Give the number of lines in the entries below that hold "products", with no accompanying words.

************

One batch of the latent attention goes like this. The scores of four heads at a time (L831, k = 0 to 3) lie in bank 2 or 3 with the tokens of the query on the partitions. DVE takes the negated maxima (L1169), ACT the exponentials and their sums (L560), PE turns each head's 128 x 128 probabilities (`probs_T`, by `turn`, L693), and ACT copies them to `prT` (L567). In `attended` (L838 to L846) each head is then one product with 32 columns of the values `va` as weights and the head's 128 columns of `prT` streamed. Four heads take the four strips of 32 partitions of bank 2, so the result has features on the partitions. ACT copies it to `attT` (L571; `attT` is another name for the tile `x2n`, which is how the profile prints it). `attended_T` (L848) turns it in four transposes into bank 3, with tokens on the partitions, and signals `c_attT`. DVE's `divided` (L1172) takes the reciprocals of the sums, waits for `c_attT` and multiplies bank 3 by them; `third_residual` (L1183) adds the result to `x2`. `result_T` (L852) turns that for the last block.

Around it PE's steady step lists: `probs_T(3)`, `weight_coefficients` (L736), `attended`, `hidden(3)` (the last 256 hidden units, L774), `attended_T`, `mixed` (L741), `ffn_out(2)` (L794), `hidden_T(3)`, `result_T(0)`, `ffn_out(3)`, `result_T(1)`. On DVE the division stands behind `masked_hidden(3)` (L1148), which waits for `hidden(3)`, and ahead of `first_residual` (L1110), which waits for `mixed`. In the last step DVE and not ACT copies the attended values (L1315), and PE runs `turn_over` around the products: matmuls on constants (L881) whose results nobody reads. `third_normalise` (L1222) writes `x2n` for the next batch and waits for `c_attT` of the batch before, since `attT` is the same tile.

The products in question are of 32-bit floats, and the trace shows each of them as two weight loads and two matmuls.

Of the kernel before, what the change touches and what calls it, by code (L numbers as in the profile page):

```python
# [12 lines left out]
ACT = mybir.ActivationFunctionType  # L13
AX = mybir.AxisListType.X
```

************

## Your solution:
2